Auftrag Der Auftrag des italienischen Verbandes besteht in der Vertretung der Interessen der Mitgliedsbanken, insbesondere gegenüber der italienischen Regierung, sowie in der Förderung ihrer weiteren Entwicklung. Der Verband legt die strategischen Leitlinien für die Genossenschaftsbanken fest, wobei ethische, kulturelle, soziale und wirtschaftliche Ziele im Mittelpunkt stehen. Zudem ist der Verband verantwortlich für die Planung, Koordinierung und Entwicklung des Netzwerks, die Förderung des Image der Branche sowie die Außenbeziehungen.
Mitglieder Gegenwärtig sind 438 Genossenschafts- und Landwirtschaftsbanken in allen Landesteilen Mitglied des Verbandes. Insgesamt bilden sie eine der bedeutendsten Bankengruppen des Landes mit mehr als vier Millionen Kunden und mehr als 4.044 Zweigstellen. Ende 2008 überstiegen die Gesamteinlagen 113,6 Mio. Euro. Die Genossenschaftsbanken haben mehr als 926.000 Mitglieder aus allen Branchen und allen sozialen Schichten der italienischen Gesellschaft.
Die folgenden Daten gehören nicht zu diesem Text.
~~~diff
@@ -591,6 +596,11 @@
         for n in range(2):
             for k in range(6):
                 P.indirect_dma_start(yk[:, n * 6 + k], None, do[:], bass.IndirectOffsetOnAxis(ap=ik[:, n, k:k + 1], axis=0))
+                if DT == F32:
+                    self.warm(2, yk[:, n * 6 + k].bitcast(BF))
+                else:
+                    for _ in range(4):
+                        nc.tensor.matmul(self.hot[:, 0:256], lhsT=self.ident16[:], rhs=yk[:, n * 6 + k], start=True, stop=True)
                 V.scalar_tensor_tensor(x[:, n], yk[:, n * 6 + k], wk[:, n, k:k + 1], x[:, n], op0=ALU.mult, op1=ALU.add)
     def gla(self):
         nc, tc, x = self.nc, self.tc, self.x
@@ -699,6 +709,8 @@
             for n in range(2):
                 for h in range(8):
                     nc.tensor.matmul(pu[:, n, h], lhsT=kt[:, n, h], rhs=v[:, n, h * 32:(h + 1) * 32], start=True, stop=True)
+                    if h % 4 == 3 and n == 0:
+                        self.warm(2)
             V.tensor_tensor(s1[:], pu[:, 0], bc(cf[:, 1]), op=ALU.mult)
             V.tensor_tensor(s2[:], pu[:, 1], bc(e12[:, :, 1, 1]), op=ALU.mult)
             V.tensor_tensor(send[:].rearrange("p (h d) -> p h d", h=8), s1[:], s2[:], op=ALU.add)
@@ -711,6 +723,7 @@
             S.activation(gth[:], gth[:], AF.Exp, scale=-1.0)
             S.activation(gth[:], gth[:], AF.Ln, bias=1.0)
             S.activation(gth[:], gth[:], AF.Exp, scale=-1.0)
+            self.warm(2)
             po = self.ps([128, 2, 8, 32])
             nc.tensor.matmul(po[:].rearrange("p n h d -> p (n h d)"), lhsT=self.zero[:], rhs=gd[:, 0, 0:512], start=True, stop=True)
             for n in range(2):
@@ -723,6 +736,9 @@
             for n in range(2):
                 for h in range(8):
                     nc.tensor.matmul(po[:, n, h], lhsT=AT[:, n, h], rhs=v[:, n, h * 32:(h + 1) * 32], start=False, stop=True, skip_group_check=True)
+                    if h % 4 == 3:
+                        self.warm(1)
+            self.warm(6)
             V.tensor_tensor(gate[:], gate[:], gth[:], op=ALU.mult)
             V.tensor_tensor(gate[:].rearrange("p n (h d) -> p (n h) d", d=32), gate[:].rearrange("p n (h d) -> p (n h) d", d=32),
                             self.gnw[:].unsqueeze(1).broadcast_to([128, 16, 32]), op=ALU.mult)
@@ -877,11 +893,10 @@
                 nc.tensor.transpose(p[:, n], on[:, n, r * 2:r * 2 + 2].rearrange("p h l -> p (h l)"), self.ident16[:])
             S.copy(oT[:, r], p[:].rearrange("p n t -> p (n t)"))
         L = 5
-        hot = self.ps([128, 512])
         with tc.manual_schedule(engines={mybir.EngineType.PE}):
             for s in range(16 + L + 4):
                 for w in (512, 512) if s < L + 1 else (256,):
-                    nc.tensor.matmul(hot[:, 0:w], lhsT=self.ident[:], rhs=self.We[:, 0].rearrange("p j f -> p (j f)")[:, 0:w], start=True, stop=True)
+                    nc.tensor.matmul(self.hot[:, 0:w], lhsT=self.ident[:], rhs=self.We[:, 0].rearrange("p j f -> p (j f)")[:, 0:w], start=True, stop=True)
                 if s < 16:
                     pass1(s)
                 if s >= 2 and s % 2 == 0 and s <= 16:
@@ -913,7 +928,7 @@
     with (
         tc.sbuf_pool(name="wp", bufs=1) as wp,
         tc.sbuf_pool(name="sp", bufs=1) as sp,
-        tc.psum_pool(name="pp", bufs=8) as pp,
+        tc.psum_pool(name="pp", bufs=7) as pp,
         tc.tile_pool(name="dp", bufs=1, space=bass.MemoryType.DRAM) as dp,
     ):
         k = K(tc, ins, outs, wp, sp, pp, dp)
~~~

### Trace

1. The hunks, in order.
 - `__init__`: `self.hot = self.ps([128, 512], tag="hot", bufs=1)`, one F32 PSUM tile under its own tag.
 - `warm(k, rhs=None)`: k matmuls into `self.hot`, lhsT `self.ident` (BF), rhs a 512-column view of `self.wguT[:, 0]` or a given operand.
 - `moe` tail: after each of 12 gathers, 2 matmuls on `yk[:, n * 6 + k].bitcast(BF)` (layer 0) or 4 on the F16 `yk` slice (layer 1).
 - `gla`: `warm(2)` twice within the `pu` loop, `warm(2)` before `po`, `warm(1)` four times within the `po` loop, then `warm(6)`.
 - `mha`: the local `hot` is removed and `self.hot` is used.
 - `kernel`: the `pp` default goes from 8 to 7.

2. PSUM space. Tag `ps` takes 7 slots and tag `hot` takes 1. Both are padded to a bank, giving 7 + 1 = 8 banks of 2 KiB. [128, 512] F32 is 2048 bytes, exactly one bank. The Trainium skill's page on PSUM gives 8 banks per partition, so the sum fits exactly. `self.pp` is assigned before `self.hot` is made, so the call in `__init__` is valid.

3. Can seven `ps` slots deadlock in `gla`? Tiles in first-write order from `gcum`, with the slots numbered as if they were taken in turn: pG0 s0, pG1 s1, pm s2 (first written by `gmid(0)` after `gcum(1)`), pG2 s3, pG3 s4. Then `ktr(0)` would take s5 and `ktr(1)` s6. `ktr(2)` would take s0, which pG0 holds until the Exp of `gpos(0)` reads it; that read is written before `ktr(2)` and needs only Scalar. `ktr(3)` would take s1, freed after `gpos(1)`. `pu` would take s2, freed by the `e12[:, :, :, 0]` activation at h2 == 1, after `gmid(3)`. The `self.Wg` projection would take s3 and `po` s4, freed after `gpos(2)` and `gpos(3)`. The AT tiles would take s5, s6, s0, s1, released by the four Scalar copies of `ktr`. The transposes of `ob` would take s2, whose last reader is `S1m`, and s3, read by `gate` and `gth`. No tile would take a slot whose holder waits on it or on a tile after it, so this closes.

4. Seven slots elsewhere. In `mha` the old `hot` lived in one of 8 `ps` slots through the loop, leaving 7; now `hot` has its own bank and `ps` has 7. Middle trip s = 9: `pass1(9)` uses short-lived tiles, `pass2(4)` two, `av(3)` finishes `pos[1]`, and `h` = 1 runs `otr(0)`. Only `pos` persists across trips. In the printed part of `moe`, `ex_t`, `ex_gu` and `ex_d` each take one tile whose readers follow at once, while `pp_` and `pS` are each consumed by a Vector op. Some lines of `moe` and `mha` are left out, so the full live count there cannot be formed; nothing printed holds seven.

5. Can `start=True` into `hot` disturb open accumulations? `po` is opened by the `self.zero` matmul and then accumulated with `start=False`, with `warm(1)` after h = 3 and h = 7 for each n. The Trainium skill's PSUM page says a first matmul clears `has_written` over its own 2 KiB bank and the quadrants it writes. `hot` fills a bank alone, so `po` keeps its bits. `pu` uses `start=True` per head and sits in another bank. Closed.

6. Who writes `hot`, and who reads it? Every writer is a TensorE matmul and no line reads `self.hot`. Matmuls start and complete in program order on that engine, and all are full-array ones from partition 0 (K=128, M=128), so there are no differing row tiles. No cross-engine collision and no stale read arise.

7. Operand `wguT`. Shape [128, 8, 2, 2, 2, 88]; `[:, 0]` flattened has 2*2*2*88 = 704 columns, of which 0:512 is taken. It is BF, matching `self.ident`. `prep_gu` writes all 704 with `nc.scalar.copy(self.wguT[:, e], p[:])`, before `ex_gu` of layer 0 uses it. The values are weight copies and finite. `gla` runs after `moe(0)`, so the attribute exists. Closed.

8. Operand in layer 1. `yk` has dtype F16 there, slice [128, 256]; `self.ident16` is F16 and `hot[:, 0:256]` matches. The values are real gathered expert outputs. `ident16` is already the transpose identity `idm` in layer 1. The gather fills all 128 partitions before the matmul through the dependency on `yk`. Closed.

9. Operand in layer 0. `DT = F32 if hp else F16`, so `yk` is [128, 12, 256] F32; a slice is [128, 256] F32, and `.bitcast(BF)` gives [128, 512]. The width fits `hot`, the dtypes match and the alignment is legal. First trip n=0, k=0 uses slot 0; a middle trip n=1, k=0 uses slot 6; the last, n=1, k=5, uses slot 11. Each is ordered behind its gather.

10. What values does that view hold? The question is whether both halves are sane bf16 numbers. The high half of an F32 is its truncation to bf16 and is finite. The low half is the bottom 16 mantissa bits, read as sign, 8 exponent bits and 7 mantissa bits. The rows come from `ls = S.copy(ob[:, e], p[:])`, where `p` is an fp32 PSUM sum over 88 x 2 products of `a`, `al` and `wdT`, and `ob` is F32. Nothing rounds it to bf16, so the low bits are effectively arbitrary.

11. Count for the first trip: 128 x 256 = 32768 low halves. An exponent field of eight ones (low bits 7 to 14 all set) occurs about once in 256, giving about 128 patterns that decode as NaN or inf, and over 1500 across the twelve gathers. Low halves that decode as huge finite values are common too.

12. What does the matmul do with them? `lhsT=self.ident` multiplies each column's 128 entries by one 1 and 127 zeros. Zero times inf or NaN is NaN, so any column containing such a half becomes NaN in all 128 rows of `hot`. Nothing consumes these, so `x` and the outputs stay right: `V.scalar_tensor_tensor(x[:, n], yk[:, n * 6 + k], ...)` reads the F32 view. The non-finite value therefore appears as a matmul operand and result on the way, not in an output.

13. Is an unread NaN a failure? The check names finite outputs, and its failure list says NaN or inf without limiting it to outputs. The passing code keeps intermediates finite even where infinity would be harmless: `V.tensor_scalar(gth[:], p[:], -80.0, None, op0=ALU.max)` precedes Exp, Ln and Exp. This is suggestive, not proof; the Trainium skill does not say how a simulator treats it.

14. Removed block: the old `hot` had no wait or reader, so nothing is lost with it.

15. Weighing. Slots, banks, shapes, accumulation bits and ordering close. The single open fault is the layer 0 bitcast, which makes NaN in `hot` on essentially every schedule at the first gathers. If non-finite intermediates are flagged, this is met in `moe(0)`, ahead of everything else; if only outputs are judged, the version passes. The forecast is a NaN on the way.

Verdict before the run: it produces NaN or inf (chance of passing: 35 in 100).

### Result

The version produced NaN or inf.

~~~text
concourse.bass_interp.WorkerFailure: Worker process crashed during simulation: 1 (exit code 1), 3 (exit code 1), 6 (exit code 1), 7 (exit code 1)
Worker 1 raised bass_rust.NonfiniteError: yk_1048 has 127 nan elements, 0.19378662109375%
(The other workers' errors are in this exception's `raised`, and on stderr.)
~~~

Internationaler Rahmen Auf internationaler Ebene sind die Mitglieder der italienischen Genossenschaftsbanken durch Federcasse Mitglied der Europäischen Vereinigung der Genossenschaftsbanken mit Sitz in Brüssel. Sie unterhalten zudem Beziehungen zu zahlreichen europäischen Genossenschaftsbanken.